Print, exactly as given, each line of the data from the line containing "Step 6 is false" up to and including its last line.

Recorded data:
________________________________________

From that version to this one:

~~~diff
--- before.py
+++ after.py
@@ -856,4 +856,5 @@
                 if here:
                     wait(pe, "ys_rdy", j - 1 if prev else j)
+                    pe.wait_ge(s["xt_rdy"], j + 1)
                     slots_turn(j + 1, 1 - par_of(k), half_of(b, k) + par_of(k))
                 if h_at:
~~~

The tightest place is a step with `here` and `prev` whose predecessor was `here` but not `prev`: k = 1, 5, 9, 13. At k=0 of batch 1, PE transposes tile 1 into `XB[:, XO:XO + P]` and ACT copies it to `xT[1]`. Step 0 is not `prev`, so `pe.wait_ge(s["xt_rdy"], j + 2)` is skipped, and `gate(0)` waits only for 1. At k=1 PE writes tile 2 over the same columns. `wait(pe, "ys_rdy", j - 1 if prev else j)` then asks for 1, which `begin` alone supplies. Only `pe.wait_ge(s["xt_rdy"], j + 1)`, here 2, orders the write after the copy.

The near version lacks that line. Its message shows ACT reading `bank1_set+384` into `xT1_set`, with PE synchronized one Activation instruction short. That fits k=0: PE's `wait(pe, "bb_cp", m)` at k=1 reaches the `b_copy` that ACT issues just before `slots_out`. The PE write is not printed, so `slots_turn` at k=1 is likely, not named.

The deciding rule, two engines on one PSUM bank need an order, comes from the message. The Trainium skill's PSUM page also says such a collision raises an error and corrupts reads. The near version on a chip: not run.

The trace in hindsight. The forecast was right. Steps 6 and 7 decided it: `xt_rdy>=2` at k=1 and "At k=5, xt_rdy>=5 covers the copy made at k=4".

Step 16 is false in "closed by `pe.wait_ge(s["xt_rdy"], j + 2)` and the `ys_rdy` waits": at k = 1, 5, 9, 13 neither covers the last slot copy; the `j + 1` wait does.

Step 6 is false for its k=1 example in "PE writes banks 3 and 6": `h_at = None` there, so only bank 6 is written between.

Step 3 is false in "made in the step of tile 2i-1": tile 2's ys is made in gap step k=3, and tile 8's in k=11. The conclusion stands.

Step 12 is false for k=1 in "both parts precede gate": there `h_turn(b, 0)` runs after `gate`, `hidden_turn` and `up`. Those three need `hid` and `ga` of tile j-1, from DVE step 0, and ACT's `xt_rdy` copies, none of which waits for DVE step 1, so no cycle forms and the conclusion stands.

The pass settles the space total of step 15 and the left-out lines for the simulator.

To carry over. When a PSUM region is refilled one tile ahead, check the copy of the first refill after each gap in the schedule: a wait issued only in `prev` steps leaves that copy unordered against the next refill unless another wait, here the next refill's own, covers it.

________________________________________

## Result for this exercise
Step 6 is false for its k=1 example in "PE writes banks 3 and 6": `h_at = None` there, so only bank 6 is written between.

Step 3 is false in "made in the step of tile 2i-1": tile 2's ys is made in gap step k=3, and tile 8's in k=11. The conclusion stands.

Step 12 is false for k=1 in "both parts precede gate": there `h_turn(b, 0)` runs after `gate`, `hidden_turn` and `up`. Those three need `hid` and `ga` of tile j-1, from DVE step 0, and ACT's `xt_rdy` copies, none of which waits for DVE step 1, so no cycle forms and the conclusion stands.

The pass settles the space total of step 15 and the left-out lines for the simulator.

To carry over. When a PSUM region is refilled one tile ahead, check the copy of the first refill after each gap in the schedule: a wait issued only in `prev` steps leaves that copy unordered against the next refill unless another wait, here the next refill's own, covers it.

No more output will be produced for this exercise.